Öte yandan Rusya’nın bu seçimlerde büyük bir etkisi görülmüyor. Rusya’ya yakınlığıyla bilinen iş insanlarından Ali Hussam Katırcı ve Haseke’den Kürt uyruklu Pervin İbrahim bağımsız aday olarak seçimlere girecek.
2014 yılı Anayasa’nın 5’inci maddesi ve düzenlemeleri, 18 yaşına giren tüm vatandaşlara seçme ve seçilme hakkı tanıyor. Seçmenin vekaleten oy kullanma hakkı bulunmuyor. Ülke dışına yasa dışı yollarla kaçan Suriyeli vatandaşlar oy verme hakkına sahip değil. Zira yasada Suriye dışında ikamet eden vatandaşların Cumhurbaşkanlığı Seçiminde oy kullanma hakkı olduğu kabul edilirken, Meclis Seçimleri için benzer bir ifade yer almamaktadır.

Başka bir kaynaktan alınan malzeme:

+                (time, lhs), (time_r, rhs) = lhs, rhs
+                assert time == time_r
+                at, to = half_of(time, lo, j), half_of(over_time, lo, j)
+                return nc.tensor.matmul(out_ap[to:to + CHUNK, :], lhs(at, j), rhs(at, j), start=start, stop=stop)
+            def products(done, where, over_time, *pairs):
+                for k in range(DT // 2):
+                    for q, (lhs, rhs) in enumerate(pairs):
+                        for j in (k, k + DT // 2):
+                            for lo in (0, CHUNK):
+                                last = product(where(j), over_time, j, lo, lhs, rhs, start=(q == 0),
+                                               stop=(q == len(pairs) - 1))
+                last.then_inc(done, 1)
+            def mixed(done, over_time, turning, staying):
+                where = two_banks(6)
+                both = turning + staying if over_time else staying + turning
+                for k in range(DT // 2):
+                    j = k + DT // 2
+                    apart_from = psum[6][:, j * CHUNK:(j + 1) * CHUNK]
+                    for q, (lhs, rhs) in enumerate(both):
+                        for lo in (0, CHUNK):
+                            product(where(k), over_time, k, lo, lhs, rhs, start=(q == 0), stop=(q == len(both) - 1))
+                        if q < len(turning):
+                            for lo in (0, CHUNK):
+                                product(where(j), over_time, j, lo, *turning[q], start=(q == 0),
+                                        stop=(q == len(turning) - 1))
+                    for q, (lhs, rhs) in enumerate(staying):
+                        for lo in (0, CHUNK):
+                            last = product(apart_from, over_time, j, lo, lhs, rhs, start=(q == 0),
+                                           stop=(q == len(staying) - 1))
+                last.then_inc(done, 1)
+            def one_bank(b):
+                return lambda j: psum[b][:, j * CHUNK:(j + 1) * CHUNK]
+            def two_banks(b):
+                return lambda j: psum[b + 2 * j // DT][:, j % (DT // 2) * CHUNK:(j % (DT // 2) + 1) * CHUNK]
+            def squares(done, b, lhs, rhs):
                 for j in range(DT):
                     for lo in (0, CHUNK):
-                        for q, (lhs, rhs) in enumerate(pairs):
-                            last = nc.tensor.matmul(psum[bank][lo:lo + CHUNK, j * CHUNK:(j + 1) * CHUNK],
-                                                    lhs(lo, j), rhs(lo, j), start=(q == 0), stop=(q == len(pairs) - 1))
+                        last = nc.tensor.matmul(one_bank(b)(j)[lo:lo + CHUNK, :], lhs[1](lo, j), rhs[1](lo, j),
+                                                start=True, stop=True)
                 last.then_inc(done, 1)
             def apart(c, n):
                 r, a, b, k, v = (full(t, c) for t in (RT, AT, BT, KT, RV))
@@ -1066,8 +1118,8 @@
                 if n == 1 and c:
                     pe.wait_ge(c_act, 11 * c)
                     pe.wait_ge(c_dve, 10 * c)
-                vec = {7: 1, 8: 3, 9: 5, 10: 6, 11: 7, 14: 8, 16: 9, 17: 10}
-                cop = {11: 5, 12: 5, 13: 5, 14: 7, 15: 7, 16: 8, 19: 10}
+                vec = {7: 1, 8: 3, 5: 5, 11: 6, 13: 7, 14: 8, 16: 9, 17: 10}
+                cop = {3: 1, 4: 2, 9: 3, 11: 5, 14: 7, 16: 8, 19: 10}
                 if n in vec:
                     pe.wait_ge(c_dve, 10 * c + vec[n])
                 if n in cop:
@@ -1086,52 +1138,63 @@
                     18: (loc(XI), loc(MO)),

Böylece yurt dışında yaşayan Suriyeli mülteciler seçim denkleminin dışında kalıyor. Çünkü bu kişilerin diğer ülkelerdeki Suriye Büyükelçiliklerinde resmi kayıtları bulunmuyor.
Seçmen kitlesinin en büyük kısmını yaklaşık 1.6 milyon ile devlet memurları ve ardından sayıları yüz binleri bulan askerler oluşturuyor. 2014 yılında çıkarılan yasa uyarınca oy kullanmaları yasaklanan askerler, 2016’da yapılan yeni düzenlemeyle birlikte oy kullanma hakkına sahip oldular.